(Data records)
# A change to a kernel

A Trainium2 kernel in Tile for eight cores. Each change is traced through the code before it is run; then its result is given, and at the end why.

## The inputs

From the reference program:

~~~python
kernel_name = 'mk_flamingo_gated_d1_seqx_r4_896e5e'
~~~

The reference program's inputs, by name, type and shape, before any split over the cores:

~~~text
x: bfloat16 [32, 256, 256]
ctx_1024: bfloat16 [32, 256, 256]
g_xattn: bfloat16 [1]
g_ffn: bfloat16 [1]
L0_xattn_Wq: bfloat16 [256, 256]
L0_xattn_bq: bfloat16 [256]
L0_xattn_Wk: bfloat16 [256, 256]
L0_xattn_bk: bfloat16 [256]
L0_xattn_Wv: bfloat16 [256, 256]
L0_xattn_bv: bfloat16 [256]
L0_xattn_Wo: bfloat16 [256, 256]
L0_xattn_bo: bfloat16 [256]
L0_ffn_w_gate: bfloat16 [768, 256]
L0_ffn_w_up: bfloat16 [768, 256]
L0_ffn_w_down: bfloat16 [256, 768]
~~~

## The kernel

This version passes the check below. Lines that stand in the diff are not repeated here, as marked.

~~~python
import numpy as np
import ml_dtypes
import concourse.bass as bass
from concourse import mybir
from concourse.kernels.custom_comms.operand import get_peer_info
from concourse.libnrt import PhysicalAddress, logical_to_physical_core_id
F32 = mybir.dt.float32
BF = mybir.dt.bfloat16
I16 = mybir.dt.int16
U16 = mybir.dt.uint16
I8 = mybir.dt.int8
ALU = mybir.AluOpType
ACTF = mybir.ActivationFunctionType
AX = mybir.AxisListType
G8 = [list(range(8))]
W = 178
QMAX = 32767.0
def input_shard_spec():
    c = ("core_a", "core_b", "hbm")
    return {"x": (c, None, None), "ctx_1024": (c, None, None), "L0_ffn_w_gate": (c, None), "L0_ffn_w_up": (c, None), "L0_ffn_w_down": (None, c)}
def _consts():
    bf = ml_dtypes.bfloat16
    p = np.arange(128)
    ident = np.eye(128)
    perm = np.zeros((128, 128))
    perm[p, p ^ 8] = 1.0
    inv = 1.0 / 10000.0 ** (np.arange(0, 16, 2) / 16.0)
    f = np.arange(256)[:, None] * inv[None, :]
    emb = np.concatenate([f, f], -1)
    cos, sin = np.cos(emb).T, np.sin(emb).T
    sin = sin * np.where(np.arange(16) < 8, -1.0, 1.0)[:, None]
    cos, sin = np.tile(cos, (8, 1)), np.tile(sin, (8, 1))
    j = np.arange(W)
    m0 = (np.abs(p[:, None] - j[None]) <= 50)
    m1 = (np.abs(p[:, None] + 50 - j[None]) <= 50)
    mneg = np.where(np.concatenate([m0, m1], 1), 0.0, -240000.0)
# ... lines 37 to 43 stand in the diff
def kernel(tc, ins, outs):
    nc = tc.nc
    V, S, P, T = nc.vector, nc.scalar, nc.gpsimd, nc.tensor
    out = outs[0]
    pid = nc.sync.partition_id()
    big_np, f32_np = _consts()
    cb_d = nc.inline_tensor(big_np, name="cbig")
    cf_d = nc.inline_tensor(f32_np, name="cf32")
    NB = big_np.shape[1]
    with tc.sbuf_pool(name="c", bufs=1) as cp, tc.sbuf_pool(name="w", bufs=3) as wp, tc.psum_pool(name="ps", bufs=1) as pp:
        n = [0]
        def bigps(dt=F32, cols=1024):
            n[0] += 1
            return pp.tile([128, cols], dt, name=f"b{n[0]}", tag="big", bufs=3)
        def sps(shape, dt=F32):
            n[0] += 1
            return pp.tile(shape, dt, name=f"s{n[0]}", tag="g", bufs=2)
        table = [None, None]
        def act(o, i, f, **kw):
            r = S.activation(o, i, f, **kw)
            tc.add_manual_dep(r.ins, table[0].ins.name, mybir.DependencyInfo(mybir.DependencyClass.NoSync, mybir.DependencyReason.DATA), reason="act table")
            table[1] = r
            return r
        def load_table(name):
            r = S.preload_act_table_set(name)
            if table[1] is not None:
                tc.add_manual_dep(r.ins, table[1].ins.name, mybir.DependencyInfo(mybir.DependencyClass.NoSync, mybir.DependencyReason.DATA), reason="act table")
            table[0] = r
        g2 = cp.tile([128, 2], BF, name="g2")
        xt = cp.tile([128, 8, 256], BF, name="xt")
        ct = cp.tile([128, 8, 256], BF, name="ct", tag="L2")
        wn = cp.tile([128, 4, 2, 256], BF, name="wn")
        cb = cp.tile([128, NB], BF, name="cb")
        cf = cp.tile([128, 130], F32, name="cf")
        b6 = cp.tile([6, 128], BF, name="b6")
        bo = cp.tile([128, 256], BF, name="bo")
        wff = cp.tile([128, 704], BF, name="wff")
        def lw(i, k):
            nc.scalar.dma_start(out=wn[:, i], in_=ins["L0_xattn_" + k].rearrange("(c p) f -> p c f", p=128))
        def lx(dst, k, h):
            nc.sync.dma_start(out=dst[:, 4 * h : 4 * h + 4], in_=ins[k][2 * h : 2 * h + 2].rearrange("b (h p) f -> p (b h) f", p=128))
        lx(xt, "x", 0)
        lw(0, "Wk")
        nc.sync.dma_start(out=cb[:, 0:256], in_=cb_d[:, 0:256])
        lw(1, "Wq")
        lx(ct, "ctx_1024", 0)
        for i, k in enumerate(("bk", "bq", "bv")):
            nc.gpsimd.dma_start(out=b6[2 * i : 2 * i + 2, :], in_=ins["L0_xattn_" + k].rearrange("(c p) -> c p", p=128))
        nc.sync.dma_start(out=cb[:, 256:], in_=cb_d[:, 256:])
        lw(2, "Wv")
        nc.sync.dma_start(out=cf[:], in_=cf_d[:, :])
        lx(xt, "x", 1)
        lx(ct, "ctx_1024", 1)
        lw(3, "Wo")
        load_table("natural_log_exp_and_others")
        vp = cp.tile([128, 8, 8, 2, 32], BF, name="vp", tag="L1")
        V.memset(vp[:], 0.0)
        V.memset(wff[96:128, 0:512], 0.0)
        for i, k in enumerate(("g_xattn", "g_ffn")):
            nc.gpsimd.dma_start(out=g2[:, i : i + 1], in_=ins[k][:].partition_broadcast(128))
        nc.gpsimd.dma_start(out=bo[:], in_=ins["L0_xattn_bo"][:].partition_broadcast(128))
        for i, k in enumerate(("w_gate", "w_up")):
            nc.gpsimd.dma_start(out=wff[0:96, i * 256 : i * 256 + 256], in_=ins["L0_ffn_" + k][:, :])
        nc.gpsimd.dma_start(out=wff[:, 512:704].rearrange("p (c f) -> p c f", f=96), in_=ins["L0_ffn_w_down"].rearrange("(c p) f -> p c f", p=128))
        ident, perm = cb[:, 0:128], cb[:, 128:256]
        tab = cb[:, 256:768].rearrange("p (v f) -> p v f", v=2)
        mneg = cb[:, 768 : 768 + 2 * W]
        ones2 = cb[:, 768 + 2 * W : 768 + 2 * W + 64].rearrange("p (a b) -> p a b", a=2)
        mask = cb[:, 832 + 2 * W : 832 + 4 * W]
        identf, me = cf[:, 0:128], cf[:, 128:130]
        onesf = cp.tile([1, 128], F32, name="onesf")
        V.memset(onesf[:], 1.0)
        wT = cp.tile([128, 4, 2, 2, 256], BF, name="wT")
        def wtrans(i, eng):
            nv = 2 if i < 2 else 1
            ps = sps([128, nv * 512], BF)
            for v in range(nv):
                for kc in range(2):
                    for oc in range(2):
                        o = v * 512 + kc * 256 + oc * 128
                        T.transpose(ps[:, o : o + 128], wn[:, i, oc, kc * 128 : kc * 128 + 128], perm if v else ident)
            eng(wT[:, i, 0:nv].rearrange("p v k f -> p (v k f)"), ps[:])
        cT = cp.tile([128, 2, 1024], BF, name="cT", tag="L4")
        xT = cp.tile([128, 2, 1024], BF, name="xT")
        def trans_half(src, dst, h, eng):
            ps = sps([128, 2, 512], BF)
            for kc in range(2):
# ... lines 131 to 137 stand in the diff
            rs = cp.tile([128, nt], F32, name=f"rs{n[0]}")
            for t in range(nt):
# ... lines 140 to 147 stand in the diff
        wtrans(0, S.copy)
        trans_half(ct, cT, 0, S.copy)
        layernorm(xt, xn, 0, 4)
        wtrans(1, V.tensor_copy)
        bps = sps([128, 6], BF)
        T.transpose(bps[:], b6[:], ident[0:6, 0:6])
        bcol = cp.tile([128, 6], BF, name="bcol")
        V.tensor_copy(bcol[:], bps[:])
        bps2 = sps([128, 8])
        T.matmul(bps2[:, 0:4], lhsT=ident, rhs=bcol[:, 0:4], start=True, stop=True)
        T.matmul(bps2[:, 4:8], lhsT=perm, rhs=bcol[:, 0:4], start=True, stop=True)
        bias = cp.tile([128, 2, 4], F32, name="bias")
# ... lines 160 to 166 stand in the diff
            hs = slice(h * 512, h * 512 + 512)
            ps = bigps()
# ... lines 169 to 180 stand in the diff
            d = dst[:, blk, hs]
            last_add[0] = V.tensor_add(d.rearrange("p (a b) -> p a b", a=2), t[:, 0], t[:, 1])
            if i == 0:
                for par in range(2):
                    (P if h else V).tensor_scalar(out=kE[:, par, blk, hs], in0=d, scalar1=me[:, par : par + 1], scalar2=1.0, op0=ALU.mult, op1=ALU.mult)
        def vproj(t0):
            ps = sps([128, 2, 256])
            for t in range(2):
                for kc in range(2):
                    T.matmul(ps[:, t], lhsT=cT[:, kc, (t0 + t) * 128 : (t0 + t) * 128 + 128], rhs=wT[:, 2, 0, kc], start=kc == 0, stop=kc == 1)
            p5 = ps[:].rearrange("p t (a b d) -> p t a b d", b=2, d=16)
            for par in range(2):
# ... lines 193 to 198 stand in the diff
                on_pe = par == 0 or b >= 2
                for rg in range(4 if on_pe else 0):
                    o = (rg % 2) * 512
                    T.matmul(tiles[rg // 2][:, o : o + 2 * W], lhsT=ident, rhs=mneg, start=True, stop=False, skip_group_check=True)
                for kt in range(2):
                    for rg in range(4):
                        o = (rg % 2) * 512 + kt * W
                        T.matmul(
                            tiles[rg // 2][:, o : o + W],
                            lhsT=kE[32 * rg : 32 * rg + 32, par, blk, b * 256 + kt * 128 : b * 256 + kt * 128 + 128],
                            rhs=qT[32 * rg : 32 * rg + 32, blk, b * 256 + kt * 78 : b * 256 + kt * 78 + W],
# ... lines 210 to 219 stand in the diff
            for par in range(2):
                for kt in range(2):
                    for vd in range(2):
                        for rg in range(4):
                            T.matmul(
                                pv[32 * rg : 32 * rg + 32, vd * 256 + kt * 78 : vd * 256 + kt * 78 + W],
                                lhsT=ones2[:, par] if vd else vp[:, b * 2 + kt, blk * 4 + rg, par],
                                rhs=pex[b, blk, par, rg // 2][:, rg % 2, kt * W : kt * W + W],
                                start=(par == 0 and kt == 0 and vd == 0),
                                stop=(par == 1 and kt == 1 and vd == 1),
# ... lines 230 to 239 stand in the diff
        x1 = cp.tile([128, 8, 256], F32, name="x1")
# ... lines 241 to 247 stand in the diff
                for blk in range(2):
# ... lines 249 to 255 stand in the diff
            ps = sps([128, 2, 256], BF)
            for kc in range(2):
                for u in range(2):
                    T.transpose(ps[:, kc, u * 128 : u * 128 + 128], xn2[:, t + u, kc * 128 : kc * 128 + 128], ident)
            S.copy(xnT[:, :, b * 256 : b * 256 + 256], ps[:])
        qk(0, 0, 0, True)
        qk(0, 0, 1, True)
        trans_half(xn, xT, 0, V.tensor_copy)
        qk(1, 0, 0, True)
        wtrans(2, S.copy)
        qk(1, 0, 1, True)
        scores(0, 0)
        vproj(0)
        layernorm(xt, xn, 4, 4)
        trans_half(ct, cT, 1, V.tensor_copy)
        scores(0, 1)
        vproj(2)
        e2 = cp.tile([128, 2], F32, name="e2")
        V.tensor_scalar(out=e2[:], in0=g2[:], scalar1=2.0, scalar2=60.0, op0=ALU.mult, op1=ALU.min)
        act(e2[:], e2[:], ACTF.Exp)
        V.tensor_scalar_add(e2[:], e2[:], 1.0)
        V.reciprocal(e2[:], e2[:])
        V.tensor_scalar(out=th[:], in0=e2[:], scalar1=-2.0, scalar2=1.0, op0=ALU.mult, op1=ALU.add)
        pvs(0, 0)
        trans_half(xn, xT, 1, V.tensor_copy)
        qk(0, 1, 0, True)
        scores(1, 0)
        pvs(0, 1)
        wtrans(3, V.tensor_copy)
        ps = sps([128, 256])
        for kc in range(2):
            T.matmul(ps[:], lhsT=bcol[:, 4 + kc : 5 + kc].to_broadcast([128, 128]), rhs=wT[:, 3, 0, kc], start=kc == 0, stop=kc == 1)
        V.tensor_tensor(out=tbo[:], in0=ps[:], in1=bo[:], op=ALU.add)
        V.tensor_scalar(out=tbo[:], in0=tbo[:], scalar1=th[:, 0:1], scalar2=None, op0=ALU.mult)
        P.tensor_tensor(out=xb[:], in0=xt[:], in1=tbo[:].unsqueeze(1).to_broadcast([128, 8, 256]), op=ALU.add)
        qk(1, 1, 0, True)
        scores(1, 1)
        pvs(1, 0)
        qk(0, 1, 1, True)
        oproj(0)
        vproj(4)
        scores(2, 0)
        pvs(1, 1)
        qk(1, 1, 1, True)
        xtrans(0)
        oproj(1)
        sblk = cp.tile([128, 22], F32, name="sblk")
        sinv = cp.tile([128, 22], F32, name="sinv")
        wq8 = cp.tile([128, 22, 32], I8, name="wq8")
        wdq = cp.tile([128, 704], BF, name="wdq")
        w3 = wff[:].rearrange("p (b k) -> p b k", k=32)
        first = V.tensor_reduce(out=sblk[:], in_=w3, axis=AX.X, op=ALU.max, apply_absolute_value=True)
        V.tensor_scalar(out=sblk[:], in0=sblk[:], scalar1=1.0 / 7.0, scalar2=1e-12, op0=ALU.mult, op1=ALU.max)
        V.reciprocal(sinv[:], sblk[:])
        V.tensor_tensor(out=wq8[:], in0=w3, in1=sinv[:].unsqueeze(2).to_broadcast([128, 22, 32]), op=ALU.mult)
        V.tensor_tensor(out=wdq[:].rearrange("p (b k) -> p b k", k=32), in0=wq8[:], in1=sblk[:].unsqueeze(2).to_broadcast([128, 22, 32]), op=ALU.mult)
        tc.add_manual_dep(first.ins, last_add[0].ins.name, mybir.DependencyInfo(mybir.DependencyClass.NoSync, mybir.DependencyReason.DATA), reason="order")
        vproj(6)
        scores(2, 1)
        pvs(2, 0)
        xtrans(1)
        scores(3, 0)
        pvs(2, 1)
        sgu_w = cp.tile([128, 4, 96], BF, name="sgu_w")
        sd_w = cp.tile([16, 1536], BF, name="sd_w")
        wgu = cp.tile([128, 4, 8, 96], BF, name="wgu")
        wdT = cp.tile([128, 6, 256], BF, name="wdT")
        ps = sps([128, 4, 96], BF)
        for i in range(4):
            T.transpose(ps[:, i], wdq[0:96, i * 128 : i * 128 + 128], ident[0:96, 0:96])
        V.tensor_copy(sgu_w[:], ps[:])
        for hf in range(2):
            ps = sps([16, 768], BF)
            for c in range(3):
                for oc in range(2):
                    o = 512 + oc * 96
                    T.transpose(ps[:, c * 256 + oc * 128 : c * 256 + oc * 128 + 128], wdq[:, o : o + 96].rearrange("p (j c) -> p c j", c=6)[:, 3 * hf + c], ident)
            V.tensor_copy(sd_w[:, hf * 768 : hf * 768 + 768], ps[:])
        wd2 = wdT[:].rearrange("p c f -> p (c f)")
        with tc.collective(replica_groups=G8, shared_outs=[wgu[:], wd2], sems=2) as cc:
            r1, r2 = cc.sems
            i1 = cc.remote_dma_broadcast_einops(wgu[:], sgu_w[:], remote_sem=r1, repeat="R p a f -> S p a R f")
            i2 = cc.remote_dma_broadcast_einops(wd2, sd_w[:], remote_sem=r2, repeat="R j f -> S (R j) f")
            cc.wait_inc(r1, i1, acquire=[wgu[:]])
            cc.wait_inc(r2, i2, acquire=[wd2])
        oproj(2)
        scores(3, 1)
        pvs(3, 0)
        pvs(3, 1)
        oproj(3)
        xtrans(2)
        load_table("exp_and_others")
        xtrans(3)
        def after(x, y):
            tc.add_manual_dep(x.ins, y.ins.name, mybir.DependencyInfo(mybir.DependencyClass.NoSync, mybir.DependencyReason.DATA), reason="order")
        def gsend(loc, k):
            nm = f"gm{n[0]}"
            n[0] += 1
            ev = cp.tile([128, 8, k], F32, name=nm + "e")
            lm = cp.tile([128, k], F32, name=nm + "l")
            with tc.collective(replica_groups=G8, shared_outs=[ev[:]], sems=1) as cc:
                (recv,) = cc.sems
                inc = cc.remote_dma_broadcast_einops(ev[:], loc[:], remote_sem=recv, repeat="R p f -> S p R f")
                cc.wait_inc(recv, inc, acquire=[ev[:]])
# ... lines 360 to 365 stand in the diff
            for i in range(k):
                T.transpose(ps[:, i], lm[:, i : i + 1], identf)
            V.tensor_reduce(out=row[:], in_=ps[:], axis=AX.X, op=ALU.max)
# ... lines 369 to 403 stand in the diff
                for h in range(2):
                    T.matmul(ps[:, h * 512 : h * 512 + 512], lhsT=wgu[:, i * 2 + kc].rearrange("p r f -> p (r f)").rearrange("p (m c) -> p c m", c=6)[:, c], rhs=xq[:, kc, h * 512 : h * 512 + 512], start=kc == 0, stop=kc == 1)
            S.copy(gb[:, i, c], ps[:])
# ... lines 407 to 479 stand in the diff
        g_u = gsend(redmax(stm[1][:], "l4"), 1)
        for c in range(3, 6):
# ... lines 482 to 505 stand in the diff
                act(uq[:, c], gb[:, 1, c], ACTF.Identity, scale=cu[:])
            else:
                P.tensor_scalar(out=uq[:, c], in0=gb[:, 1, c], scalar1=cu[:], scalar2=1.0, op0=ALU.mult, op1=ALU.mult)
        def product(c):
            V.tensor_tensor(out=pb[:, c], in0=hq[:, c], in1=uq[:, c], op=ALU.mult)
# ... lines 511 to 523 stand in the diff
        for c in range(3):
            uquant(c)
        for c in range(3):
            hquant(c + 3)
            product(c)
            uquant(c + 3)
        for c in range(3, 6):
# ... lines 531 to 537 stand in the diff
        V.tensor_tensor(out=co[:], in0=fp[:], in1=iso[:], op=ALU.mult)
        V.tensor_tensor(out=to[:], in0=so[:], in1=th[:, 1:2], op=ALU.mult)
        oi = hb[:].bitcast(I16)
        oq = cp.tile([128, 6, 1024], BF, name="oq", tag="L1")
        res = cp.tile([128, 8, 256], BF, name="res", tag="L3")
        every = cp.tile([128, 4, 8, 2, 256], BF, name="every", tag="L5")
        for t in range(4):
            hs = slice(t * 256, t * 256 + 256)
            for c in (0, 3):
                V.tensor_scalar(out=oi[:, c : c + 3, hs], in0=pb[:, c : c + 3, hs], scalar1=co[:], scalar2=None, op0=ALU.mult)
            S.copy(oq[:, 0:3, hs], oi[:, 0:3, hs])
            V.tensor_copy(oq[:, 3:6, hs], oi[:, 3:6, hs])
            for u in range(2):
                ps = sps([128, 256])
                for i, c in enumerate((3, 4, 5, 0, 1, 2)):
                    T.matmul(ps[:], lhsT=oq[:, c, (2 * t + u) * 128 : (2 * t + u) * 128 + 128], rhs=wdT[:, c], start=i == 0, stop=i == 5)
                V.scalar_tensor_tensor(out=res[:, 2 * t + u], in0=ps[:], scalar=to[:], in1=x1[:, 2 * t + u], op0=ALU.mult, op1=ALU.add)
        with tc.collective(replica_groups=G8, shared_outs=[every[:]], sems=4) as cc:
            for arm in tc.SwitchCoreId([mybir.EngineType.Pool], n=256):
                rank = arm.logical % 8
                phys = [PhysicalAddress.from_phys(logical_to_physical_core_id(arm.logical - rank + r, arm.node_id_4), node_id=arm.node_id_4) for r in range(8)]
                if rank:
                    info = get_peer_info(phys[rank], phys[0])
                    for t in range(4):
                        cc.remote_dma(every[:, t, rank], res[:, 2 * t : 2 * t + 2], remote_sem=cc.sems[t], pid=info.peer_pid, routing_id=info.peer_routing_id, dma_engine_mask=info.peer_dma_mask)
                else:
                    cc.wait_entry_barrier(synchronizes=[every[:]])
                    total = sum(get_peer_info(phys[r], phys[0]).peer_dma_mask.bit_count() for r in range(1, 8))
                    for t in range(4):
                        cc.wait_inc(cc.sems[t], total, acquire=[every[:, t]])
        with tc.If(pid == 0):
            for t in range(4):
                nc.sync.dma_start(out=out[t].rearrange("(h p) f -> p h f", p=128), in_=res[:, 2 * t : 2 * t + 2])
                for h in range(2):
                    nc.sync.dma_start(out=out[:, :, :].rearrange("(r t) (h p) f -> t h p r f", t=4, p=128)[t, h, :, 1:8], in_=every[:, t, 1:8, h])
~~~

* Task to carry out *
Whenever a line above has the word "first" in it, copy that line.

* Output for this task *
        first = V.tensor_reduce(out=sblk[:], in_=w3, axis=AX.X, op=ALU.max, apply_absolute_value=True)
        tc.add_manual_dep(first.ins, last_add[0].ins.name, mybir.DependencyInfo(mybir.DependencyClass.NoSync, mybir.DependencyReason.DATA), reason="order")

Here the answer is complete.